Jeera Rice and Methi Dal Fry
A comfort food to relish either as lunch or dinner with very mild spicy flavour. The methi dal fry goes very well with rotis and plain rice too. A healthy food indeed....
Recipe for Jeera rice:
- Pre time: 05 mins
- Cooking time: 20 mins
- Serves: 4
- Wash two cups of Basmathi rice twice, drain the water out and keep aside.
- Heat a pan with 2 table spoons of butter and one table spoon of oil.
- Add a bay leaf, some cloves, cinnamon sticks and a star aniseed to it.
- After few stirs put 2 tea spoons of cumin seeds to the pan.
- Once they splutter add the basmathi rice to the pan and stir gently for 20 seconds.
- Pour 3 and 1/2 cups of water and required salt to it. Mix well.
- Once the water starts boiling well, close the pan with a lid and keep the flame to low.
- Switch off the stove after 15 minutes.
- Give resting time 10 minutes and open the lid.

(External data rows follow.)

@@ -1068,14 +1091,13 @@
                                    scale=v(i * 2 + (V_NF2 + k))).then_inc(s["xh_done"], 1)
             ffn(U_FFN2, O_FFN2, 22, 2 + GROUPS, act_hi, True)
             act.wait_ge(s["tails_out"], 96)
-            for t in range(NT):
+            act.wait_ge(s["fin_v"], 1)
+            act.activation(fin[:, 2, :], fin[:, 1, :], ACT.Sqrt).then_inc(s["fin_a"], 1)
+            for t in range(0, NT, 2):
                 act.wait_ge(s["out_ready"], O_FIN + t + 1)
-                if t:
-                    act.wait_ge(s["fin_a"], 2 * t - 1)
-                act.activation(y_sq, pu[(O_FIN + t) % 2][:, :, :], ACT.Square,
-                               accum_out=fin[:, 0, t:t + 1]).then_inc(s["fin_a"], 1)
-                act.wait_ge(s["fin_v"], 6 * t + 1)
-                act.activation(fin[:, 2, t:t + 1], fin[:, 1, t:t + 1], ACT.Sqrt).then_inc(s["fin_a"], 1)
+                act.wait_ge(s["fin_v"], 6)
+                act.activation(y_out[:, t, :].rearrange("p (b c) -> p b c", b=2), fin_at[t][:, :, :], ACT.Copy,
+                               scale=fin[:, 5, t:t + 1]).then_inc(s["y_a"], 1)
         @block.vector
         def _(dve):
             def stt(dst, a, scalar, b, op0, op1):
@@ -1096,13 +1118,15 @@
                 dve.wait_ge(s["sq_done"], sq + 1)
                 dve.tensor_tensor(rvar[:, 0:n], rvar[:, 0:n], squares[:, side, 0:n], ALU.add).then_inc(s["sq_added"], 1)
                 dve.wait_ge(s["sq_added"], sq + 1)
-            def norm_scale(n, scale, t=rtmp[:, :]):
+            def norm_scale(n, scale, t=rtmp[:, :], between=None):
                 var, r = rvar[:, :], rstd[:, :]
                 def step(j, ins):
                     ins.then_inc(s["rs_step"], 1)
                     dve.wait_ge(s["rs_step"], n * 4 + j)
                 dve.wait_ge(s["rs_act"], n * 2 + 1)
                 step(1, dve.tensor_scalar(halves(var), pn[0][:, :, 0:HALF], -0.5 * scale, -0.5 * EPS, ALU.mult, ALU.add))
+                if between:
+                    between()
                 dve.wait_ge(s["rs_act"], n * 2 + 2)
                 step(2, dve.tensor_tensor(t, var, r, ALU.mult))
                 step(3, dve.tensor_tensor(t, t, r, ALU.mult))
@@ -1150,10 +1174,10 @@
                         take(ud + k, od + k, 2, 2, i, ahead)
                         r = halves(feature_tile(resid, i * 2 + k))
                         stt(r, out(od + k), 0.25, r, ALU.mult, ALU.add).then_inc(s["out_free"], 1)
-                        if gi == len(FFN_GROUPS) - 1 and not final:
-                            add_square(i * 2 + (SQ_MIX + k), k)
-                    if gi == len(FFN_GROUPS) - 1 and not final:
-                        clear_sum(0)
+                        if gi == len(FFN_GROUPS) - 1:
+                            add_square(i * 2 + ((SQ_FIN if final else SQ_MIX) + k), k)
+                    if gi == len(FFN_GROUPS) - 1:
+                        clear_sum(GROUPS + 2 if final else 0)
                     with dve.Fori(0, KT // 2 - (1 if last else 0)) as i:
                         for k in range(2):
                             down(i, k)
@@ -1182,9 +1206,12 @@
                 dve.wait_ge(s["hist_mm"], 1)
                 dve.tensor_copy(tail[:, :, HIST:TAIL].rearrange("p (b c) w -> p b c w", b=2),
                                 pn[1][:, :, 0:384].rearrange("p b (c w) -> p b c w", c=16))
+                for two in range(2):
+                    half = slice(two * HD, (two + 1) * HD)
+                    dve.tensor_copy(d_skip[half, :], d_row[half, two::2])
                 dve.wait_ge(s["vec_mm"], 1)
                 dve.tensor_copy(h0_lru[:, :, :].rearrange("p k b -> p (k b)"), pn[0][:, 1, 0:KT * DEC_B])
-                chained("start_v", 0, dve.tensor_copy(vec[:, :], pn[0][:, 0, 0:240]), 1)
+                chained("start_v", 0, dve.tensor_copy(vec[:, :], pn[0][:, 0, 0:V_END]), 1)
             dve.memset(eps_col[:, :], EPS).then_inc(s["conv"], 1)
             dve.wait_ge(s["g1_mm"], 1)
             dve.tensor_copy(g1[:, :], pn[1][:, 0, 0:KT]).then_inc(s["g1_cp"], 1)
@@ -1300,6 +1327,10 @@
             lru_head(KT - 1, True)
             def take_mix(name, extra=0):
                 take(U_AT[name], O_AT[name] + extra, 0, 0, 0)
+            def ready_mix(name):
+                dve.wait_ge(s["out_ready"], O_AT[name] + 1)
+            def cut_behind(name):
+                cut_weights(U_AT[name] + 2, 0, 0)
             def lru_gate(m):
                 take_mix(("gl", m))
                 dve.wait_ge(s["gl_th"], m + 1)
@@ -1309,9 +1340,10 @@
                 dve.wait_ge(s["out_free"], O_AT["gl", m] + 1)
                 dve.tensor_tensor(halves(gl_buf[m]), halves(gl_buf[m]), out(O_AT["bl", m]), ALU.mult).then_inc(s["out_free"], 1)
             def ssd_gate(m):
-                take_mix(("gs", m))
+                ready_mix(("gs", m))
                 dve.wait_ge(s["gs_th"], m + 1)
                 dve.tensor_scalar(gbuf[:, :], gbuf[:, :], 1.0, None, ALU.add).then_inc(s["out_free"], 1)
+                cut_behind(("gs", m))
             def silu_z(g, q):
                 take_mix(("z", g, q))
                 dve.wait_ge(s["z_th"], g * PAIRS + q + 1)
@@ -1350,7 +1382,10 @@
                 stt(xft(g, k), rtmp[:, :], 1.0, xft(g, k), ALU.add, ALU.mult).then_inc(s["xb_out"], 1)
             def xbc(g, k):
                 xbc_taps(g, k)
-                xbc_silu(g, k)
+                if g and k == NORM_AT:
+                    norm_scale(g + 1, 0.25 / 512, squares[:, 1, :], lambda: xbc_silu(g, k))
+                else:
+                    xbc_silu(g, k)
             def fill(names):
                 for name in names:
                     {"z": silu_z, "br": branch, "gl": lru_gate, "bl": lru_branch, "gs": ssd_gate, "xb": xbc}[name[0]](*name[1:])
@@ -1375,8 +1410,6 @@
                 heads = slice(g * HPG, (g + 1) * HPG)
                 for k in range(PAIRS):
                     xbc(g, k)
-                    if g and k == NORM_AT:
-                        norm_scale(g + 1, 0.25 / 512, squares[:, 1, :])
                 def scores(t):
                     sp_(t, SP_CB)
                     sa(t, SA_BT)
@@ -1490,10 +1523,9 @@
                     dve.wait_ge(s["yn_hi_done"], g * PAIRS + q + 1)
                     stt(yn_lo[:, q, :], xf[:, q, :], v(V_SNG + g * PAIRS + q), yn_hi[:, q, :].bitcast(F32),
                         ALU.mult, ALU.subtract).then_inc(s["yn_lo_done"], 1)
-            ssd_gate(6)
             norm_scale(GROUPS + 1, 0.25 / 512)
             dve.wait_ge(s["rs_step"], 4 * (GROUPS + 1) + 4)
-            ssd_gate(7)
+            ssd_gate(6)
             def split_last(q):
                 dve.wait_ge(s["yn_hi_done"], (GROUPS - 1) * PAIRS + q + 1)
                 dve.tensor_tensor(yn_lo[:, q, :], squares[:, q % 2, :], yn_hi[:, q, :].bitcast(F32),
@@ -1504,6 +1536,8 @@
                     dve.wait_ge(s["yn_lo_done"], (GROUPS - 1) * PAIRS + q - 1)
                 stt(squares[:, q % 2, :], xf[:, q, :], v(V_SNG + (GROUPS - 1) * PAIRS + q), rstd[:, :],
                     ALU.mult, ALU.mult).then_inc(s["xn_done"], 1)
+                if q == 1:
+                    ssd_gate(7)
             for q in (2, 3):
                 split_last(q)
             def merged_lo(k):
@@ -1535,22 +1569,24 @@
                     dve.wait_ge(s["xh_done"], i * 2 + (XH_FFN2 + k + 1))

- Gently stir the rice with a fork.
- Now the rice is ready.
Recipe for the Methi Dal Fry:
- Pre time: 15 mins
- Cooking time: 15 mins
- Serves: 4
Ingredients for making Methi Dal Fry:
- Methi leaves 2 cups
- Boiled Moongh dal pressure cooked from 1 cup of Moongh dal
- Finely shredded onions from 1 onion
- Chopped tomatoes from 2 tomatoes
- Finely chopped green chilli & Ginger 1 tea spoon each
- Kashmiri red chilli powder 1 tea spoon
- Salt to taste
- Garam masala powder 1/2 tea spoon
- Coriander seed powder 2 tea spoons
- Cumin seed powder 1/4 tea spoon
- Cumin seeds 1 tea spoon
- Oil and Butter 1 table spoon each
How to make methi leaves Dal Fry?
Remove the Methi leaves from the stem, wash well and keep aside.
Heat a pan with oil and butter.
Do the seasoning with cumin seeds.
Once they splutter add the grren chillies and ginger and fry for 30 seconds.
Then fry the onions till they become brown in colour.
Now put all the powders in to it and stir well.
Add the Methi leaves to it and fry for few minutes in medium flame.
Add salt and boiled dal in to it,
Pour 1 cup of water.
Allow them to boil well till the oil separates.